SCROLL TO CONTINUE WITH CONTENT
Kembali ke perjalanan Vilanova, tahun 2007 dia dipercaya menjadi pelatih Tim B Barca dan semusim berselang menjadi asisten Guardiola. Segala fakta itulah yang membuat dia dianggap paling layak menjadi pelatih baru Barca, ketika Guardiola menyatakan mundur, April 2012.
"Fans Barca merasa Tito adalah pilihan logis karena dia sudah meraih banyak bersama Guardiola dam dia tahu segalanya tentang bagaimana menjalankan tim ini juga saat berlatih. Itu kontinuitas yang baik," sahut reporter Radio Marca, Carles Escolan, dalam wawancara dengan BBC.
"Fans juga menyukainya karena dia adalah Katalan dan menghabiskan banyak waktu di akademi, bekerja keras untuk bisa berada di puncak. Mereka (fans) melihatnya sebagai salah satu bagian dari diri mereka sendiri," lanjut Escola.
Keputusan manajemen Barca terbukti tak salah. Meski dibayangi sukses luar biasa Guardiola selama empat musim sebelumnya, sejauh ini Vilanova berhasil menjawab tantangan yang datang ke hadapannya. Di La Liga, Barca selalu memetik kemenangan dan sementara ini duduk di puncak klasemen, pun begitu di Liga Champions.

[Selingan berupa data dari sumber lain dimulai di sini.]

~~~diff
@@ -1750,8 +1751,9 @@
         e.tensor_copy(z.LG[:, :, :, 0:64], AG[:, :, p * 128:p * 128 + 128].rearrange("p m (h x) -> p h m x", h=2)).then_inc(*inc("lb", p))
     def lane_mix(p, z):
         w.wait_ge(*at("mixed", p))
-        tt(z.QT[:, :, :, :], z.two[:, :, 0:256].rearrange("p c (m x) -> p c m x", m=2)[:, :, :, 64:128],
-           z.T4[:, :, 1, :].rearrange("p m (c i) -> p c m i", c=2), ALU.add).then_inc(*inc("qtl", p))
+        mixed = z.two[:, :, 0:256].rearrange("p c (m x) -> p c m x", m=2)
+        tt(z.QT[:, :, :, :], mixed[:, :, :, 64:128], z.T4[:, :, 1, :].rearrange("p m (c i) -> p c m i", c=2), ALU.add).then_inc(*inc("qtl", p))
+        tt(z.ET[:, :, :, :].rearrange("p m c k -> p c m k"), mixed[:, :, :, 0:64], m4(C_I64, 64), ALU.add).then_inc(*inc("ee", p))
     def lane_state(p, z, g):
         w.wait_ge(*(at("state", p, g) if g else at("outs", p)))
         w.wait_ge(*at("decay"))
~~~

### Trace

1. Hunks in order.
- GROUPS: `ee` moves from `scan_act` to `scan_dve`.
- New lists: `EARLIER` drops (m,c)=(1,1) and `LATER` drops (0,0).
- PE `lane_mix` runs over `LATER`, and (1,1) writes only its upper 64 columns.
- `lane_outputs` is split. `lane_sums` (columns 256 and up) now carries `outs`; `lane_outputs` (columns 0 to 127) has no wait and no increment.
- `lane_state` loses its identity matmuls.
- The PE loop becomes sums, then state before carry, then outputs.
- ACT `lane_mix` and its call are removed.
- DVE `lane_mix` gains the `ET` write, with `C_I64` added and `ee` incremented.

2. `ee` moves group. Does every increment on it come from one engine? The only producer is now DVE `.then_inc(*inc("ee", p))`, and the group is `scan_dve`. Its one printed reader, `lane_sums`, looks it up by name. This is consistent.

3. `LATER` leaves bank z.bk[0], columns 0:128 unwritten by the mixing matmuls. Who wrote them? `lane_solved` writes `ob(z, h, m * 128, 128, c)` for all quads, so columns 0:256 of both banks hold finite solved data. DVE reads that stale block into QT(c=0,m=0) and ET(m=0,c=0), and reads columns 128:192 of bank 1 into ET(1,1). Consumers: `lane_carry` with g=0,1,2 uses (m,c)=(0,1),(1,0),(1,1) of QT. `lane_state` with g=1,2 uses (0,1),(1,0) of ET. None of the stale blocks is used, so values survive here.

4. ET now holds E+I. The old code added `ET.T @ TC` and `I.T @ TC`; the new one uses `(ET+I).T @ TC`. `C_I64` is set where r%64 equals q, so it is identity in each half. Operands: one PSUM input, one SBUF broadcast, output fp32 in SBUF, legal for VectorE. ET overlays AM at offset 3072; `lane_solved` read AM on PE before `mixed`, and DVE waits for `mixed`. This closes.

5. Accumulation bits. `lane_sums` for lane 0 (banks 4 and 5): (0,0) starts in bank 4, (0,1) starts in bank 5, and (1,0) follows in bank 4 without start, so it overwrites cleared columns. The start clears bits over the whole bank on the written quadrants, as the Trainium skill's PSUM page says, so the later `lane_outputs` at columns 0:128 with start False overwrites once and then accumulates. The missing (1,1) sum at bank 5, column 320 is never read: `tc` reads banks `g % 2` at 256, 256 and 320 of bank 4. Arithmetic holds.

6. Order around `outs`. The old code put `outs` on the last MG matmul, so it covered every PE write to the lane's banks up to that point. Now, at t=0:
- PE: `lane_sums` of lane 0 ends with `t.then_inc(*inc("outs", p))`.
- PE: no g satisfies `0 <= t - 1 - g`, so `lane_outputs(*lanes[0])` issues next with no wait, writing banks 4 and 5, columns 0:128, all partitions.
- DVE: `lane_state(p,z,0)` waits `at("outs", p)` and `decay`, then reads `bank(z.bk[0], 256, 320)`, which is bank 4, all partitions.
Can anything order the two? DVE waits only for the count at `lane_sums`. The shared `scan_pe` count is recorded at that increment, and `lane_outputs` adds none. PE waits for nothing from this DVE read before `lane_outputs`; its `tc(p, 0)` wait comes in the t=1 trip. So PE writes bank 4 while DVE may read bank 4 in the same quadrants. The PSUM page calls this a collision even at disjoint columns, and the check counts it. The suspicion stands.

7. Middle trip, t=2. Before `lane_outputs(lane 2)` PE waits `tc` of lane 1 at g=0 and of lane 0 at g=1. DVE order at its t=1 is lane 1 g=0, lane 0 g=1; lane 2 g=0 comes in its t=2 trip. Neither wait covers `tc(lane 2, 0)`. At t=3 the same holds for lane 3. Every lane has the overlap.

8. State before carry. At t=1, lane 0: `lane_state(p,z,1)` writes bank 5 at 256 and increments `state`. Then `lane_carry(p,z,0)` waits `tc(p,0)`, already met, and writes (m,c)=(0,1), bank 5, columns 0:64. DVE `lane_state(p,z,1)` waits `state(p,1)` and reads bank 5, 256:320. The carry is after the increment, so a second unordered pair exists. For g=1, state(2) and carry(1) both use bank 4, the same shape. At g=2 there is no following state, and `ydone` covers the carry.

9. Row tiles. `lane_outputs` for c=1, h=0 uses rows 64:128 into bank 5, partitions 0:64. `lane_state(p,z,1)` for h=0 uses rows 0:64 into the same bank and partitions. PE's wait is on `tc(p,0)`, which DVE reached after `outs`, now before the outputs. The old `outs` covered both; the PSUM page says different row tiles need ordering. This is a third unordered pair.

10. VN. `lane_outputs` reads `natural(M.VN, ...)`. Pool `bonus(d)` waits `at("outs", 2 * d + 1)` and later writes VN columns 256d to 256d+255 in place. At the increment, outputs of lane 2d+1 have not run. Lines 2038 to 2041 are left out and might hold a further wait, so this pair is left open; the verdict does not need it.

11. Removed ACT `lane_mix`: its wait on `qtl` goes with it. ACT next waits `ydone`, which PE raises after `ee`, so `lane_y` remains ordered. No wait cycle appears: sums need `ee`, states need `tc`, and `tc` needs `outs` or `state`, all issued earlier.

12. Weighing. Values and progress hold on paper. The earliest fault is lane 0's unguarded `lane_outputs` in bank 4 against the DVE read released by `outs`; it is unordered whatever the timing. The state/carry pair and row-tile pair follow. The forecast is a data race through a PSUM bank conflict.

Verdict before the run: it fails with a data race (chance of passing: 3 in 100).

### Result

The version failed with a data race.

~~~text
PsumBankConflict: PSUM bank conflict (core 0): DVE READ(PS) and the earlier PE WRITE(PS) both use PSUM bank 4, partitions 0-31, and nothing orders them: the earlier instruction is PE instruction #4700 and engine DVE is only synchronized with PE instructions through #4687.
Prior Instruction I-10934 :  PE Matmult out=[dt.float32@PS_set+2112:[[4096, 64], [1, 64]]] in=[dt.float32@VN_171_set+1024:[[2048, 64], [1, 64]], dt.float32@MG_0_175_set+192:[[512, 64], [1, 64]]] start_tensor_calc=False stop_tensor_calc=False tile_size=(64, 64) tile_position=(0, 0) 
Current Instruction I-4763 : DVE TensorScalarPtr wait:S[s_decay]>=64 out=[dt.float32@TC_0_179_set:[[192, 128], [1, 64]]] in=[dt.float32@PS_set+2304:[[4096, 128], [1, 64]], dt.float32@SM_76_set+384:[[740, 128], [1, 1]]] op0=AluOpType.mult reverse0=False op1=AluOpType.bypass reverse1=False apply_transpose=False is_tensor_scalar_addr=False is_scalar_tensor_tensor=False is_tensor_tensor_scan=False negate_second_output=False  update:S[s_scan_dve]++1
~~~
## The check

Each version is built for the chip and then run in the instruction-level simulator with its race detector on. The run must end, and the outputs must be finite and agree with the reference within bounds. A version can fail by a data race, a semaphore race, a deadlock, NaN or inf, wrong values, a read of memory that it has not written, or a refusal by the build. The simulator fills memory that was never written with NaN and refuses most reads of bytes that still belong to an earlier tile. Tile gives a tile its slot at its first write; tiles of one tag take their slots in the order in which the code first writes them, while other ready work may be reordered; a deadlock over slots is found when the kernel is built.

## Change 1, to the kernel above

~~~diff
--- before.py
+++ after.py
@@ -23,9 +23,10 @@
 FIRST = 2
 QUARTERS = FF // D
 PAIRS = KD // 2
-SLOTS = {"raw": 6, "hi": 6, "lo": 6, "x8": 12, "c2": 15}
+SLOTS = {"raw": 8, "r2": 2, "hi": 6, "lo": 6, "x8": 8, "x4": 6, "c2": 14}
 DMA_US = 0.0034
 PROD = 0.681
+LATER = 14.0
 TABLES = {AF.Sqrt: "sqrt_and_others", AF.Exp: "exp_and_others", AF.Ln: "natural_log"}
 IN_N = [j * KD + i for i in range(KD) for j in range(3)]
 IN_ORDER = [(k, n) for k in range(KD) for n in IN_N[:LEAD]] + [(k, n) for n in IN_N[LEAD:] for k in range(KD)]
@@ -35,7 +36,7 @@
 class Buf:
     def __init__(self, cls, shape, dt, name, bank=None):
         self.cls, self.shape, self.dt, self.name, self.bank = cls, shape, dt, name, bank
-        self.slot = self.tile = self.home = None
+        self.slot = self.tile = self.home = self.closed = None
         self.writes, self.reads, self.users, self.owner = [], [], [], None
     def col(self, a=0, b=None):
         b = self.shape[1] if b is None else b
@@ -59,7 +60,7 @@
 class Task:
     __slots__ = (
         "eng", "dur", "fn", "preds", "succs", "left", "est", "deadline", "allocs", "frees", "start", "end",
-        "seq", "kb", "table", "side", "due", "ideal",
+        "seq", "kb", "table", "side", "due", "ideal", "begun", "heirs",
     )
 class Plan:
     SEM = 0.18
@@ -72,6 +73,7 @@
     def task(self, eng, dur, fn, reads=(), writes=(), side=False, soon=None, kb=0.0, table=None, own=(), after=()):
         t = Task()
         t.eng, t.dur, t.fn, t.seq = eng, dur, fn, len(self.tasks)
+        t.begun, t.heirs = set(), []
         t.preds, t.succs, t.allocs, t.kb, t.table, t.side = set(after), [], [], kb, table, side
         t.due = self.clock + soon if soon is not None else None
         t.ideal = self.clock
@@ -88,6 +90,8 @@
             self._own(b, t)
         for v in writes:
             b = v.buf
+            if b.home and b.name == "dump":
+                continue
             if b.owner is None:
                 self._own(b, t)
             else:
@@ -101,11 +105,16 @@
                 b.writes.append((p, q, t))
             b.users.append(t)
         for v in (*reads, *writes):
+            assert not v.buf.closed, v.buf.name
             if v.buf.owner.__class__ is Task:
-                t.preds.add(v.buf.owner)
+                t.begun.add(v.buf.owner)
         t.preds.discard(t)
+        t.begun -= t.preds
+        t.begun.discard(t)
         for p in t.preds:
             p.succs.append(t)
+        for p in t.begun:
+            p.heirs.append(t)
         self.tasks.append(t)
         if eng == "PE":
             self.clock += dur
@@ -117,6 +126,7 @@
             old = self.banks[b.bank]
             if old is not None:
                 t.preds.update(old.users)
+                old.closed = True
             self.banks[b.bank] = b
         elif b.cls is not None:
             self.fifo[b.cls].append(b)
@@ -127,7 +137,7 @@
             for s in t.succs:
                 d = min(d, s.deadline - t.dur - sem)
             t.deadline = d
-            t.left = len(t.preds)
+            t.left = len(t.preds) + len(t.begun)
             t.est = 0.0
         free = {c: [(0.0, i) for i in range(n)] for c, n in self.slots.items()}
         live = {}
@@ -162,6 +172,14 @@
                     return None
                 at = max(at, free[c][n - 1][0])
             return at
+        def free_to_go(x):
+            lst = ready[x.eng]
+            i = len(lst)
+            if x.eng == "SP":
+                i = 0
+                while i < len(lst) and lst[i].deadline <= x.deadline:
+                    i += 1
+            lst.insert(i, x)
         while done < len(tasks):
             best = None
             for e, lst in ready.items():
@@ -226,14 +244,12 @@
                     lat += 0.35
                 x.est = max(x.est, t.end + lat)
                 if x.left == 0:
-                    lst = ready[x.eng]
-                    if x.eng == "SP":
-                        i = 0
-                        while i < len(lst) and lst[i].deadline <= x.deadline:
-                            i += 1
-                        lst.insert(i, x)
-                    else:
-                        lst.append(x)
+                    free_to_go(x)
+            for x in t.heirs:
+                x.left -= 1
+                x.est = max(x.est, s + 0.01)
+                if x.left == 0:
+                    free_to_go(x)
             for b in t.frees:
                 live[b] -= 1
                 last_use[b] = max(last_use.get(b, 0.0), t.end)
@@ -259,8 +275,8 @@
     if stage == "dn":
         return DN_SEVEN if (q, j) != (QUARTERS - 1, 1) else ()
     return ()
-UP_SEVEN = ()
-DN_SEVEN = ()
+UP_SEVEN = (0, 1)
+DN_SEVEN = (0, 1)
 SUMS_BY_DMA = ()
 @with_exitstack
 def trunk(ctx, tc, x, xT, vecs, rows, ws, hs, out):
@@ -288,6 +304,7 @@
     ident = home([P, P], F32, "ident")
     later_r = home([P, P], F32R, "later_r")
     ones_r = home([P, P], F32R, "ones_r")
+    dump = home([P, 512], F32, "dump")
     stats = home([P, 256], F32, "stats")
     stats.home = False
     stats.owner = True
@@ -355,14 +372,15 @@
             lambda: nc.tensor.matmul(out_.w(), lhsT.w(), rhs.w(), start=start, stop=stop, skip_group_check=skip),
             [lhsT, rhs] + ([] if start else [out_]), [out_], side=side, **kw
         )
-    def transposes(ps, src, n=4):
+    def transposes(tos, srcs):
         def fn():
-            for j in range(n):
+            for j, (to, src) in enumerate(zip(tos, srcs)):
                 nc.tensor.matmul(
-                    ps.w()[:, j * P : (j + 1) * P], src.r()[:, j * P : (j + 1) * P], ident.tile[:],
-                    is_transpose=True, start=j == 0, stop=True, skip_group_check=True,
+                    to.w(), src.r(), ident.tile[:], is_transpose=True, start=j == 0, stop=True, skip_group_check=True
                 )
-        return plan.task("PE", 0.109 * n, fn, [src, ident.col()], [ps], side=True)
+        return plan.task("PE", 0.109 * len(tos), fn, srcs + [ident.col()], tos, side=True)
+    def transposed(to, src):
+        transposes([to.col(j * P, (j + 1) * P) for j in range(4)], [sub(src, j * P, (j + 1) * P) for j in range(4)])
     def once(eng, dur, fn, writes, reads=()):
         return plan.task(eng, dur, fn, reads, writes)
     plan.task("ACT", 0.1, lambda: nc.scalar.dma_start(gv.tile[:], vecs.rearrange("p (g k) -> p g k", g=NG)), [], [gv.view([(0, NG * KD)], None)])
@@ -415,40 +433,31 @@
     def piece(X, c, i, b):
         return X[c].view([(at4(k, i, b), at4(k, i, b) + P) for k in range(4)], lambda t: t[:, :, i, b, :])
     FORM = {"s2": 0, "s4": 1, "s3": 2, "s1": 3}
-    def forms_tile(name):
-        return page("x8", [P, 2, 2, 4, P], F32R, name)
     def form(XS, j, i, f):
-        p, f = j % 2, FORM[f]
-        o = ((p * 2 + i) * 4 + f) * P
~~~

Pelatih 43 tahun itu bahkan bisa mencatatkan rekor hebat yang tak pernah diraih pelatih-pelatih Barca sebelumnya. Jika bisa menjungkalkan Madrid, dia akan mengantar The Catalans meraih tujuh kemenangan beruntun di awal musim, hal mana belum pernah terjadi sebelumnya sepanjang sejarah klub tersebut.
Tito dianggap punya filosofi sepakbola yang sama dengan Guardiola, yang membuat Barca nyaris tak mengalami perubahan skema dan strategi permainan. Meski begitu, Vilanova dan Guardiola secara personal sejatinya adalah dua sosok yang bertolak belakang.
"Filosofi sepakbola mereka sama, tapi Guardiola dan Vilanova adalah pribadi yang sangat berbeda. Pep seorang yang kharismatik, bersemangat dan penuh hasrat, baik di depan publik maupun saat di balik layar."
"Tito benar-benar berkebalikan. Dia lebih serius, dia mengeluarkan pernyataan sedikit mungkin di konferensi pers dan selalu tenang juga terencana. Pep seorang motivator; Tito adalah pemikir," lanjut Escolan.
Vilanova hingga kini mampu menjaga performa bagus Carles Puyol dkk. Tapi apakan dia bisa mengikuti jejak Guardiola yang mampu mengantar Barca mendominasi Madrid?